(Collection entries)
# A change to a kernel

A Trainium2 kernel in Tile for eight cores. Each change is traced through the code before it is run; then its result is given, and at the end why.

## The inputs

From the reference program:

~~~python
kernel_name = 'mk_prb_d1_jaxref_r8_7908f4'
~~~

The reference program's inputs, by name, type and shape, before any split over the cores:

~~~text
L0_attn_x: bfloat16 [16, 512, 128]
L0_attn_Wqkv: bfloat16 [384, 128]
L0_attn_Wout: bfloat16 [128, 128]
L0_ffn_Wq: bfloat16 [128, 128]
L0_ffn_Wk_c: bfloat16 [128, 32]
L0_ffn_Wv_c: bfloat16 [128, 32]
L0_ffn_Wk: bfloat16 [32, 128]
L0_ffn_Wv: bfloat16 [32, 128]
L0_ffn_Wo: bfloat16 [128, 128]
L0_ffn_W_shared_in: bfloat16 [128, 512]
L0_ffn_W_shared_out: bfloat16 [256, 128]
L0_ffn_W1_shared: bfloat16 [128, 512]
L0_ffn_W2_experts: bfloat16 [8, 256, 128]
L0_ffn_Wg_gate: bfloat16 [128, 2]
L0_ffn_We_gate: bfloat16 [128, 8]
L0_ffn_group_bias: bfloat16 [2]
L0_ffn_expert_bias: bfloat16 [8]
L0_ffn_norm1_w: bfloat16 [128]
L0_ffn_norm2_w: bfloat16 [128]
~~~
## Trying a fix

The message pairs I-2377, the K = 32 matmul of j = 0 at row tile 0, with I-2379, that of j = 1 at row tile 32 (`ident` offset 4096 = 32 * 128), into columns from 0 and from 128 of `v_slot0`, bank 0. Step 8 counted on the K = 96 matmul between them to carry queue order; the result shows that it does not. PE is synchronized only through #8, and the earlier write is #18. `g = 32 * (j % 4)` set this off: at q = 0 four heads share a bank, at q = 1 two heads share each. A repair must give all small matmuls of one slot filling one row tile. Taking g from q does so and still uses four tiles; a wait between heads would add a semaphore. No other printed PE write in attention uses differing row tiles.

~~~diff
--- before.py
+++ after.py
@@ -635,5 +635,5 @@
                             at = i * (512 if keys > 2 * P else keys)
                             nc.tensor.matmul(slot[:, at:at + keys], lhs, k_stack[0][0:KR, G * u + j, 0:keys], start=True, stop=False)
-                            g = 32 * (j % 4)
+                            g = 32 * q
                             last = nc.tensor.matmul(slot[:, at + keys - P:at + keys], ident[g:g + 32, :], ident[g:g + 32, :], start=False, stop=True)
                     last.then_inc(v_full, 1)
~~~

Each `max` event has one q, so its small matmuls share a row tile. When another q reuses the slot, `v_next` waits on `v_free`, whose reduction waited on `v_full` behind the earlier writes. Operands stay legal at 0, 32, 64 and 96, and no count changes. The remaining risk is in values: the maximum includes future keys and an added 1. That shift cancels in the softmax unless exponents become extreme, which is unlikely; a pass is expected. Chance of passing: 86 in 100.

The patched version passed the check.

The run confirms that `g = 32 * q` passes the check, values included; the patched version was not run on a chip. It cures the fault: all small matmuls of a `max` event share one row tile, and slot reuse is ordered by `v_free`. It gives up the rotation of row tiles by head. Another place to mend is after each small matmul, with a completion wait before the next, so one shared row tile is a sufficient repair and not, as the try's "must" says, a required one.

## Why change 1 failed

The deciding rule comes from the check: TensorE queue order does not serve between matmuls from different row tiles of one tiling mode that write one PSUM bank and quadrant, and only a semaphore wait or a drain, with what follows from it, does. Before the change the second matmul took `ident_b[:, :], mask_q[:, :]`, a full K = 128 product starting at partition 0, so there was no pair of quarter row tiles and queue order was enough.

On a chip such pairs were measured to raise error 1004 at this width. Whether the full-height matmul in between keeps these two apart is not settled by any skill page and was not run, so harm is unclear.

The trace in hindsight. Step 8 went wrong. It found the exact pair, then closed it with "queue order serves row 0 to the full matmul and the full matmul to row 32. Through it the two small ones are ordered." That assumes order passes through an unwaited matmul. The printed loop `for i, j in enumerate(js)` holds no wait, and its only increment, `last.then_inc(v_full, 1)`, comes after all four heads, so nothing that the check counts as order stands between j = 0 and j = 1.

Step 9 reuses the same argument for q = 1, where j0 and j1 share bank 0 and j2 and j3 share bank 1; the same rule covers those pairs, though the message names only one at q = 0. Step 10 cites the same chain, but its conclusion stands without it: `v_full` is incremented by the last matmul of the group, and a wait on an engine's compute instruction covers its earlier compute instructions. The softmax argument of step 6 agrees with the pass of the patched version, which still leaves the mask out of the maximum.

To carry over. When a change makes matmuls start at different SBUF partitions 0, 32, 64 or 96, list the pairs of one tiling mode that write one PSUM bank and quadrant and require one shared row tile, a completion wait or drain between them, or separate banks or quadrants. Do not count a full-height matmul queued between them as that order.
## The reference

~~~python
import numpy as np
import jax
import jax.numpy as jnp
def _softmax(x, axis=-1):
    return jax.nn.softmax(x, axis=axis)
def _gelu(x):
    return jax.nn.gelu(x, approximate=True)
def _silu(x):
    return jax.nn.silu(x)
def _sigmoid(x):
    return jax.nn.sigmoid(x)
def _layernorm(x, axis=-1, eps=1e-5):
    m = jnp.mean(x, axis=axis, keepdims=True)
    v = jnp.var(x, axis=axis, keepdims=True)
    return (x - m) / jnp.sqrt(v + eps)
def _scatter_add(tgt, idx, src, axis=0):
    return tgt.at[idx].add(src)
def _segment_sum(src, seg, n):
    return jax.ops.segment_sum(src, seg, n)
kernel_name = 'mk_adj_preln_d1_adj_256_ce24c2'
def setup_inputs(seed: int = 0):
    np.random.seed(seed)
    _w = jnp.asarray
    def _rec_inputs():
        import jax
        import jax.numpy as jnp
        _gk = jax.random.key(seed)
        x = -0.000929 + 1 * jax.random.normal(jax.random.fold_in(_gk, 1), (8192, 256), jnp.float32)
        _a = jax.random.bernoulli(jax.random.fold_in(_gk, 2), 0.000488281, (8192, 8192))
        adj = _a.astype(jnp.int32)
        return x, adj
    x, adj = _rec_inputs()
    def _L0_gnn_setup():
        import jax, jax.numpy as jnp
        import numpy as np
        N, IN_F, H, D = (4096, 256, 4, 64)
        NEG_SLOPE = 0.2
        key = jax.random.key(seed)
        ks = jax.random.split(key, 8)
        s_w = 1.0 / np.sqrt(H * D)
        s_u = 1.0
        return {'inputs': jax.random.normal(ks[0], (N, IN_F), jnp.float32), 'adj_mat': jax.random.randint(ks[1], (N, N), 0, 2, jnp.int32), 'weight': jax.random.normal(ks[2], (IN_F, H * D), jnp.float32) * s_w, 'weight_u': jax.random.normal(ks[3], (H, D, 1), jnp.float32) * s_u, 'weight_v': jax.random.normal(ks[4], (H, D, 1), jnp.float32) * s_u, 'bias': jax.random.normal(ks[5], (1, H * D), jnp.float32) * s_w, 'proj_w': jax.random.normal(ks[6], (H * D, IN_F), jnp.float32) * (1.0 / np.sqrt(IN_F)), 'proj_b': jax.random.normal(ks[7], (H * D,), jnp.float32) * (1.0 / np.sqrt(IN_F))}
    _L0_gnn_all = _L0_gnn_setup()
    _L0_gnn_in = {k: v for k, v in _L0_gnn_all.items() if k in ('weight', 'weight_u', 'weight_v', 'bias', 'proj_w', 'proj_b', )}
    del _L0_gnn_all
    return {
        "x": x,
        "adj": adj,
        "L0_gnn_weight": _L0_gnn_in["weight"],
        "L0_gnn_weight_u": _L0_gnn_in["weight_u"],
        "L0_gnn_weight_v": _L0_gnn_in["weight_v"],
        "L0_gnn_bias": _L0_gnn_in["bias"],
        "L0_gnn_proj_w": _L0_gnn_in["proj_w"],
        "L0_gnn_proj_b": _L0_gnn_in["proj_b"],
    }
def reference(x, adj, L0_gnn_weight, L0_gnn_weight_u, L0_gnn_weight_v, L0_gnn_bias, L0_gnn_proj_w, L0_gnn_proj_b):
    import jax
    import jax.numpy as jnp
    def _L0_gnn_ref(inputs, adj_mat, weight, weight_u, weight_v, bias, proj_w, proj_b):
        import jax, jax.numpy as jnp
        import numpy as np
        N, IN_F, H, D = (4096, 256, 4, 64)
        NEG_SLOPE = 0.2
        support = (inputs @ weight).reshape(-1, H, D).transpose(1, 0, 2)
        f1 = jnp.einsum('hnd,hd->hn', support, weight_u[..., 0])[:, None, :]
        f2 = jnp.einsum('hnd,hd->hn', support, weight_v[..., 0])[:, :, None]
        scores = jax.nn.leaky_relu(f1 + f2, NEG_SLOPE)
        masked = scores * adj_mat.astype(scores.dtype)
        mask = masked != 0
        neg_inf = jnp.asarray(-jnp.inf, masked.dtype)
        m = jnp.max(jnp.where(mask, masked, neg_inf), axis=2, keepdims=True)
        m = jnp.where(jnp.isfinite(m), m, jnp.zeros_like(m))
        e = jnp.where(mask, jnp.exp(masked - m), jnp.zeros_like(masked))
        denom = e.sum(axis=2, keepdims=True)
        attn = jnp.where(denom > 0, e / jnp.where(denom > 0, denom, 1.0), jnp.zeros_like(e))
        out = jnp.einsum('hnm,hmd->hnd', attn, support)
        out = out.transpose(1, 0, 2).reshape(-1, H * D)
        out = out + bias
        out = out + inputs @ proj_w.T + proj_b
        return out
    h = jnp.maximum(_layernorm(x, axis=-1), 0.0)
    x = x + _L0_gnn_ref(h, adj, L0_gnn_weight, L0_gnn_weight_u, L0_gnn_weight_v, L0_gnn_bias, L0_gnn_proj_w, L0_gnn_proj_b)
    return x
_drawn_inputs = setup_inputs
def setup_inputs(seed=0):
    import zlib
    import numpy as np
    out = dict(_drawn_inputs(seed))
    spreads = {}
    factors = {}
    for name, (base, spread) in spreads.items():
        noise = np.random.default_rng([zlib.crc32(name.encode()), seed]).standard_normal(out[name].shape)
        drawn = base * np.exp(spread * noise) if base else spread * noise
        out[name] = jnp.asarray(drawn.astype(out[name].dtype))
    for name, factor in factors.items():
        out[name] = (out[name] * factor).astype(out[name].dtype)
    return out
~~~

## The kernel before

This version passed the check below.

** WHAT THE TASK REQUIRES **
Among the entries above, find the line with "ks = jax.random.split(key, 8)" and the line with "scores = jax.nn.leaky_relu(f1"; give again exactly these two lines and all lines between them.

** RESPONSE **
        ks = jax.random.split(key, 8)
        s_w = 1.0 / np.sqrt(H * D)
        s_u = 1.0
        return {'inputs': jax.random.normal(ks[0], (N, IN_F), jnp.float32), 'adj_mat': jax.random.randint(ks[1], (N, N), 0, 2, jnp.int32), 'weight': jax.random.normal(ks[2], (IN_F, H * D), jnp.float32) * s_w, 'weight_u': jax.random.normal(ks[3], (H, D, 1), jnp.float32) * s_u, 'weight_v': jax.random.normal(ks[4], (H, D, 1), jnp.float32) * s_u, 'bias': jax.random.normal(ks[5], (1, H * D), jnp.float32) * s_w, 'proj_w': jax.random.normal(ks[6], (H * D, IN_F), jnp.float32) * (1.0 / np.sqrt(IN_F)), 'proj_b': jax.random.normal(ks[7], (H * D,), jnp.float32) * (1.0 / np.sqrt(IN_F))}
    _L0_gnn_all = _L0_gnn_setup()
    _L0_gnn_in = {k: v for k, v in _L0_gnn_all.items() if k in ('weight', 'weight_u', 'weight_v', 'bias', 'proj_w', 'proj_b', )}
    del _L0_gnn_all
    return {
        "x": x,
        "adj": adj,
        "L0_gnn_weight": _L0_gnn_in["weight"],
        "L0_gnn_weight_u": _L0_gnn_in["weight_u"],
        "L0_gnn_weight_v": _L0_gnn_in["weight_v"],
        "L0_gnn_bias": _L0_gnn_in["bias"],
        "L0_gnn_proj_w": _L0_gnn_in["proj_w"],
        "L0_gnn_proj_b": _L0_gnn_in["proj_b"],
    }
def reference(x, adj, L0_gnn_weight, L0_gnn_weight_u, L0_gnn_weight_v, L0_gnn_bias, L0_gnn_proj_w, L0_gnn_proj_b):
    import jax
    import jax.numpy as jnp
    def _L0_gnn_ref(inputs, adj_mat, weight, weight_u, weight_v, bias, proj_w, proj_b):
        import jax, jax.numpy as jnp
        import numpy as np
        N, IN_F, H, D = (4096, 256, 4, 64)
        NEG_SLOPE = 0.2
        support = (inputs @ weight).reshape(-1, H, D).transpose(1, 0, 2)
        f1 = jnp.einsum('hnd,hd->hn', support, weight_u[..., 0])[:, None, :]
        f2 = jnp.einsum('hnd,hd->hn', support, weight_v[..., 0])[:, :, None]
        scores = jax.nn.leaky_relu(f1 + f2, NEG_SLOPE)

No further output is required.